[Material to process]
::::

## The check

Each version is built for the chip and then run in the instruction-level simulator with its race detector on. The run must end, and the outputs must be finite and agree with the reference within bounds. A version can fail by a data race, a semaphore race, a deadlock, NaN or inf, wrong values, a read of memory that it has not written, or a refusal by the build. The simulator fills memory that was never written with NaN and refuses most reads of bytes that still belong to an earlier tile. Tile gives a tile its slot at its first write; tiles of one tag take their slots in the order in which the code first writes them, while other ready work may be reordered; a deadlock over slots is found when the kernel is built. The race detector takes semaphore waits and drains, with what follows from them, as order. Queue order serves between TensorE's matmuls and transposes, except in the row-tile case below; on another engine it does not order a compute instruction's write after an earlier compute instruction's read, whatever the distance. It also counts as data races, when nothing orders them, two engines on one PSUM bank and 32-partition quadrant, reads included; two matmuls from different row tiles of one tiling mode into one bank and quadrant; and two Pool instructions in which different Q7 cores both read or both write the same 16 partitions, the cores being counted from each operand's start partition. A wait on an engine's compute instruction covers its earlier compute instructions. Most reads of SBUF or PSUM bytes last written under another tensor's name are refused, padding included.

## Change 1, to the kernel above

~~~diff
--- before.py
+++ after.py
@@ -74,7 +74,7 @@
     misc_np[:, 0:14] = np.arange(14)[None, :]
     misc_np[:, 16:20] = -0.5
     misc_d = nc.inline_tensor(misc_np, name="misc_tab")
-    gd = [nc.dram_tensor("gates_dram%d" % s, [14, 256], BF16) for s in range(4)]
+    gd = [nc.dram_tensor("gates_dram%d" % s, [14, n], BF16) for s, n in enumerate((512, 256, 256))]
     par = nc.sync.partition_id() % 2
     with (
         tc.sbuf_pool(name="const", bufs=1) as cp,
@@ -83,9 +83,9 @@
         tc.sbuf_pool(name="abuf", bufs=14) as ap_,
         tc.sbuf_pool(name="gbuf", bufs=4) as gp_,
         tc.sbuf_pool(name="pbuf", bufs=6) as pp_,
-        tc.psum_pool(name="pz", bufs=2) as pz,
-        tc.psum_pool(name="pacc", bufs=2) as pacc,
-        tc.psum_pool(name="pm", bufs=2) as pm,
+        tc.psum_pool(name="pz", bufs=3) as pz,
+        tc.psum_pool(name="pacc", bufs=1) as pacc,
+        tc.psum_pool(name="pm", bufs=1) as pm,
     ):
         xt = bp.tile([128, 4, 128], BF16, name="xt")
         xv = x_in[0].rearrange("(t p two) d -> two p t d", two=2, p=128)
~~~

::::

[Task details]
An identical copy of the entries above is the expected result.

[Output of the exercise]
## The check

Each version is built for the chip and then run in the instruction-level simulator with its race detector on. The run must end, and the outputs must be finite and agree with the reference within bounds. A version can fail by a data race, a semaphore race, a deadlock, NaN or inf, wrong values, a read of memory that it has not written, or a refusal by the build. The simulator fills memory that was never written with NaN and refuses most reads of bytes that still belong to an earlier tile. Tile gives a tile its slot at its first write; tiles of one tag take their slots in the order in which the code first writes them, while other ready work may be reordered; a deadlock over slots is found when the kernel is built. The race detector takes semaphore waits and drains, with what follows from them, as order. Queue order serves between TensorE's matmuls and transposes, except in the row-tile case below; on another engine it does not order a compute instruction's write after an earlier compute instruction's read, whatever the distance. It also counts as data races, when nothing orders them, two engines on one PSUM bank and 32-partition quadrant, reads included; two matmuls from different row tiles of one tiling mode into one bank and quadrant; and two Pool instructions in which different Q7 cores both read or both write the same 16 partitions, the cores being counted from each operand's start partition. A wait on an engine's compute instruction covers its earlier compute instructions. Most reads of SBUF or PSUM bytes last written under another tensor's name are refused, padding included.

## Change 1, to the kernel above

~~~diff
--- before.py
+++ after.py
@@ -74,7 +74,7 @@
     misc_np[:, 0:14] = np.arange(14)[None, :]
     misc_np[:, 16:20] = -0.5
     misc_d = nc.inline_tensor(misc_np, name="misc_tab")
-    gd = [nc.dram_tensor("gates_dram%d" % s, [14, 256], BF16) for s in range(4)]
+    gd = [nc.dram_tensor("gates_dram%d" % s, [14, n], BF16) for s, n in enumerate((512, 256, 256))]
     par = nc.sync.partition_id() % 2
     with (
         tc.sbuf_pool(name="const", bufs=1) as cp,
@@ -83,9 +83,9 @@
         tc.sbuf_pool(name="abuf", bufs=14) as ap_,
         tc.sbuf_pool(name="gbuf", bufs=4) as gp_,
         tc.sbuf_pool(name="pbuf", bufs=6) as pp_,
-        tc.psum_pool(name="pz", bufs=2) as pz,
-        tc.psum_pool(name="pacc", bufs=2) as pacc,
-        tc.psum_pool(name="pm", bufs=2) as pm,
+        tc.psum_pool(name="pz", bufs=3) as pz,
+        tc.psum_pool(name="pacc", bufs=1) as pacc,
+        tc.psum_pool(name="pm", bufs=1) as pm,
     ):
         xt = bp.tile([128, 4, 128], BF16, name="xt")
         xv = x_in[0].rearrange("(t p two) d -> two p t d", two=2, p=128)
~~~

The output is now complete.